9        We turn next to MBS’s claim against ILD under Wis. Stat. § 100.207(3)(a).  Section 100.207(3)(a) provides:

A person may not engage in negative option billing or negative enrollment of telecommunications services, including unbundled telecommunications services.  A person may not bill a customer for any telecommunications service that the customer did not affirmatively order unless that service is required to be provided by law, the federal communications commission or the public service commission.  A customer’s failure to refuse a person’s proposal to provide a telecommunications service is not an affirmative request for that telecommunications service.

10      Regarding MBS’s Wis. Stat. § 100.207(3)(a) claim against ILD, the trial court determined that MBS stated a claim against all defendants, with the exception of ILD:

I am satisfied that ILD did not bill the plaintiffs.  ILD collected, packaged, and communicated billing information to Wisconsin Bell, but that conduct cannot fairly be described as “billing” as in billing the plaintiffs, not any more than the post office or an internet service provider bills a homeowner by virtue of delivering a bill to the homeowner’s attention.

ILD may have played some aider or abettor role in this case, but the claim does not assert aider or abettor liability against ILD.

11      We disagree with the trial court’s reasoning that the complaint does not allege that ILD violated Wis. Stat. § 100.207(3)(a) because the complaint did not describe “billing” by ILD.  The statute expressly prohibits “engag[ing] in negative option billing,” which is precisely what ILD is alleged to have done by collecting, packaging, and communicating billing information to Wisconsin Bell.  See id.  Indeed, we conclude that the complaint adequately alleges that all defendants, in their various roles in the cramming scheme, “engage[d] in negative option billing.”  See id.  Contrary to defendants’ assertions, the complaint adequately explains each defendant’s role in the cramming scheme.  As described in the complaint, ILD’s role is more significant than that of an internet provider or the post-office, which have no role in putting together the bills they deliver.  We therefore conclude that the complaint pleads a § 100.207(3)(a) claim with the requisite particularity. 

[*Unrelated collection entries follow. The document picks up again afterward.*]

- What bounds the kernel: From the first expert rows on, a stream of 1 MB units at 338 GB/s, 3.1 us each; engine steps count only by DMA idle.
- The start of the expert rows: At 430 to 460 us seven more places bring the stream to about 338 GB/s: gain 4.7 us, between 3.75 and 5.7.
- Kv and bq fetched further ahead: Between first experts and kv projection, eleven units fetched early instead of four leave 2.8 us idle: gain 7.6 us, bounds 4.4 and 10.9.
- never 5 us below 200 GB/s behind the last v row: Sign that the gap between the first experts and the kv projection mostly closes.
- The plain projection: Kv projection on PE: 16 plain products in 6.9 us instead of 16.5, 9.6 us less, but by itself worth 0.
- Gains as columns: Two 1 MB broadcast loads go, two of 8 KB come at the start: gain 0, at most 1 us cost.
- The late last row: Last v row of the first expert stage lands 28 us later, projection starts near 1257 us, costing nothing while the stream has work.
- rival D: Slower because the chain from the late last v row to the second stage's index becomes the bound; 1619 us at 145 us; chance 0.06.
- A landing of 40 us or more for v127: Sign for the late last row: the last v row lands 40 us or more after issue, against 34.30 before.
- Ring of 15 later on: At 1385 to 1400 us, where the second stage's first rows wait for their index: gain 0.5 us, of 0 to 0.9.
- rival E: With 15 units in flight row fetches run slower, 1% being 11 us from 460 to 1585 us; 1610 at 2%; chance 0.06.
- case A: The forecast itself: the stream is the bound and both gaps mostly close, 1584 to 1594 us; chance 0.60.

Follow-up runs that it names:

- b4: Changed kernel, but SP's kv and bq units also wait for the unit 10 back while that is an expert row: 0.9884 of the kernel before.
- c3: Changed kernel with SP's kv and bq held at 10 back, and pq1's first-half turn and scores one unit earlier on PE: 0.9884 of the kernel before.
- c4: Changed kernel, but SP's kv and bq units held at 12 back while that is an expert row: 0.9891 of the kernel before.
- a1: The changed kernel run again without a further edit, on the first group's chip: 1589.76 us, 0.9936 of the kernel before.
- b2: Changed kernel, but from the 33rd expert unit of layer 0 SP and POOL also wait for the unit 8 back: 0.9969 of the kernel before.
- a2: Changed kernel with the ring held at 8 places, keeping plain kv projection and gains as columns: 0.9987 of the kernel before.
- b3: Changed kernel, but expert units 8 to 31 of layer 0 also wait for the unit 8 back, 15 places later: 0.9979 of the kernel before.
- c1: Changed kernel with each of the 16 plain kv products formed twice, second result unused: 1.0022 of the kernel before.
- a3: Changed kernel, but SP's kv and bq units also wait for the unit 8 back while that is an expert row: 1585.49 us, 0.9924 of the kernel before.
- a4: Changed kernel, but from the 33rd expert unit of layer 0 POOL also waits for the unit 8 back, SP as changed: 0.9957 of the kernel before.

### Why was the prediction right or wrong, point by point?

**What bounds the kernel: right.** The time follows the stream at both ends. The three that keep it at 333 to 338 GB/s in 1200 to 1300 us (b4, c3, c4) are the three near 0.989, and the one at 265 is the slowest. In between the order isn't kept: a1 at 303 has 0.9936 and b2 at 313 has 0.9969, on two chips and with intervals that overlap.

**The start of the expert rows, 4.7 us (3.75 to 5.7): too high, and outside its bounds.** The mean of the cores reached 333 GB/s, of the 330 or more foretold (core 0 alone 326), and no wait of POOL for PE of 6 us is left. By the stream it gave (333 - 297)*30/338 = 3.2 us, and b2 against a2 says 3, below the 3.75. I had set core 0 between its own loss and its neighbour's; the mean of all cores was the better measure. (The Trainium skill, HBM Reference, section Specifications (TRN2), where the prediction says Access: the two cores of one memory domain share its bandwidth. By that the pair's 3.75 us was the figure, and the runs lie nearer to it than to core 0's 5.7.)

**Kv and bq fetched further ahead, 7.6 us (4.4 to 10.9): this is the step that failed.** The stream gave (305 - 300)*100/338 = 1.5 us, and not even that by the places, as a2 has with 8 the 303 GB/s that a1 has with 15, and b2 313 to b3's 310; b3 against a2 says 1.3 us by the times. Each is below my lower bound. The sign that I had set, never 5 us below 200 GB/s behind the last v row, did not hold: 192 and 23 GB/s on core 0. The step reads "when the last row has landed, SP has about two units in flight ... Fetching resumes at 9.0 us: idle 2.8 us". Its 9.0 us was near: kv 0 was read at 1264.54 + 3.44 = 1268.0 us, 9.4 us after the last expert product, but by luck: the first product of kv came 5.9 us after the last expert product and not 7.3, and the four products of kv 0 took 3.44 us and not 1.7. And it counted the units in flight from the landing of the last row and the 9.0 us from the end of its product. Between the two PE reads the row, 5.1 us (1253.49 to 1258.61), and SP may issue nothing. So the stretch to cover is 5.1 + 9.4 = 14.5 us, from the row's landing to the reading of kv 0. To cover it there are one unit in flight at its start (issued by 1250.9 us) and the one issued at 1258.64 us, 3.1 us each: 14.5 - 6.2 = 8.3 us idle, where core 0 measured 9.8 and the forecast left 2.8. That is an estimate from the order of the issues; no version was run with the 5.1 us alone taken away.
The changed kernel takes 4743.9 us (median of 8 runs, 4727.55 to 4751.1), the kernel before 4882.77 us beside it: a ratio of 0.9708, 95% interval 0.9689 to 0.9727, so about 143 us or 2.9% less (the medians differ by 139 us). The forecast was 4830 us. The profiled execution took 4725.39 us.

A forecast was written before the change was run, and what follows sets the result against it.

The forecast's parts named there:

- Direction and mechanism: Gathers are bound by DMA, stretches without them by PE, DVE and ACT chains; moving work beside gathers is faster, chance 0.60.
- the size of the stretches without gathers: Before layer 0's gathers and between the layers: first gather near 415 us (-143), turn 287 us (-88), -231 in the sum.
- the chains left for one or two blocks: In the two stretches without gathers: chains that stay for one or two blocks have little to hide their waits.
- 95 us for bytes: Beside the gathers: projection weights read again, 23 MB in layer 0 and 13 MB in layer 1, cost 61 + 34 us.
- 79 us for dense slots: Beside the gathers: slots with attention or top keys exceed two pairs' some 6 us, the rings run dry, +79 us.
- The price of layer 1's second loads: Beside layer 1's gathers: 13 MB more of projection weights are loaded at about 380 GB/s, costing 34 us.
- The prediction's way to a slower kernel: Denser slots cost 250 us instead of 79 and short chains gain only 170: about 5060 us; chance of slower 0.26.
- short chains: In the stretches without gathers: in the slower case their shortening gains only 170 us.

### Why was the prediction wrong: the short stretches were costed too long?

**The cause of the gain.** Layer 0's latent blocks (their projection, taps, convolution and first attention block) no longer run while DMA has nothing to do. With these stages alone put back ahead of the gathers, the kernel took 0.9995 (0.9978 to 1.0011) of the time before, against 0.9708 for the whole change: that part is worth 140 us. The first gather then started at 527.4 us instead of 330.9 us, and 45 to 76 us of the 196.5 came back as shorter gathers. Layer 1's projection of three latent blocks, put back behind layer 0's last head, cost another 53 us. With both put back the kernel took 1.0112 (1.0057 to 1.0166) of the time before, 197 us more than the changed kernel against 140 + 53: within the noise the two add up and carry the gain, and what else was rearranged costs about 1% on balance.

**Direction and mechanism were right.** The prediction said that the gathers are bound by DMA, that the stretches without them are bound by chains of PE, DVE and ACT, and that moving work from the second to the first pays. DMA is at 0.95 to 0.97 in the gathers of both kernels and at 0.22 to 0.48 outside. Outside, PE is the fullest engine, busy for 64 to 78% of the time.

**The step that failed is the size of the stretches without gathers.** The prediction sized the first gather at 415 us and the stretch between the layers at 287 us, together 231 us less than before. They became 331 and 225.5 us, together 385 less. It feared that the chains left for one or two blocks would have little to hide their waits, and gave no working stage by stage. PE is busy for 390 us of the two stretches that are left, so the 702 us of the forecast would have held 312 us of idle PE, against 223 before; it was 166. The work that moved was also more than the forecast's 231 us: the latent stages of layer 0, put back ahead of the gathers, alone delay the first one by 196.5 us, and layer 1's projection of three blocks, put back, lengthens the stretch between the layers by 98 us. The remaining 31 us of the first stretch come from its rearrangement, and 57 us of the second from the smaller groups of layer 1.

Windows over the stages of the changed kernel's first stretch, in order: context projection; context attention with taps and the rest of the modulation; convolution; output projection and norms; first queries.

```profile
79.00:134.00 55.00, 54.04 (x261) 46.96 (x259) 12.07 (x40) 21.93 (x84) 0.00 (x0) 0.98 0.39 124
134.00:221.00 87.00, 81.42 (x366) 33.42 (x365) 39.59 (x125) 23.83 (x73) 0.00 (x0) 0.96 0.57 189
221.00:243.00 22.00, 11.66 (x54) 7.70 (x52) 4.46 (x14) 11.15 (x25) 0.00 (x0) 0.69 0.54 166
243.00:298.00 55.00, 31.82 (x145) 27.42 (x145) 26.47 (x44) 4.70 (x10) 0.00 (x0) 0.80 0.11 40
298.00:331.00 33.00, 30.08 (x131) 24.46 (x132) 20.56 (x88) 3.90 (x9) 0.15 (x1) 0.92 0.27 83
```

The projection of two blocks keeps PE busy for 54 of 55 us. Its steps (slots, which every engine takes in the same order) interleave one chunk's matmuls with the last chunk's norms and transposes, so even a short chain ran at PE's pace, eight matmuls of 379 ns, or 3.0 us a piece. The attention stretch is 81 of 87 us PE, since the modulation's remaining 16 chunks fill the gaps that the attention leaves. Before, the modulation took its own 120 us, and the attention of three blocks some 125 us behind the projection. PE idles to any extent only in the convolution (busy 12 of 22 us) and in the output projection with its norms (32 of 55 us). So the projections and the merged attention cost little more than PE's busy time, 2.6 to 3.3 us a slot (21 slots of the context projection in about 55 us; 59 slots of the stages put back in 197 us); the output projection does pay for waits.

12      Moreover, we disagree with defendants’ contention that the Wis. Stat. § 100.207(3) claim must be dismissed because MBS is not a “consumer” as defined by the Department of Agriculture, Trade, and Consumer Protection (“DATCP”).  As an initial matter, we note that the statute does not use the word “consumer;” rather, it prohibits negative billing and enrollment to “customers.”  We also agree with the trial court that the defendants’ arguments relying on the DATCP definition of “consumer” are unavailing:

The defendants reason that the word “customers” cannot be understood without reference to related statutes and regulation[s] and the related statute[s] and regulations apply only to [“]consumers.[”]

However, I see no need to resort to the other statutes and regulations to understand the meaning of [Wis. Stat. §] 100.207(3)(a) because the meaning of the word [“]customer[”] is plain, and its plain meaning does not distinguish between customers who buy telecommunications service for their homes as opposed to their businesses….  First, it is not mandatory for a court to consult related regulations in order to discern the meaning of the statute.  A court is permitted to do so if it needs to do so, to ferret out legislative intent, but when the Legislature uses plain language, there may not be a reason to do so….  The second flaw in defendants’ argument is the assumption that [§] 100.207 has no force apart from the regulations….  I have to disagree.  The language of [Wis. Stat. § 100.207](6)(e) directs the Department to promulgate rules, but the statute does not state that the rules are the exclusive means of enforcing the statute.  To the contrary, the statute explicitly provides for class action relief for a failure to comply with the statute.  And that portion of the statute makes no precondition of a rule violation for liability under the statute.  The third flaw under [defendants’] argument is that even if I was persuaded that I need to consult the regulation to better understand the meaning of the term [“]customer,[”] the regulations are of limited help.  Wisconsin Administrative Code ATCP 123.01 does not define the term [“]customer.[”]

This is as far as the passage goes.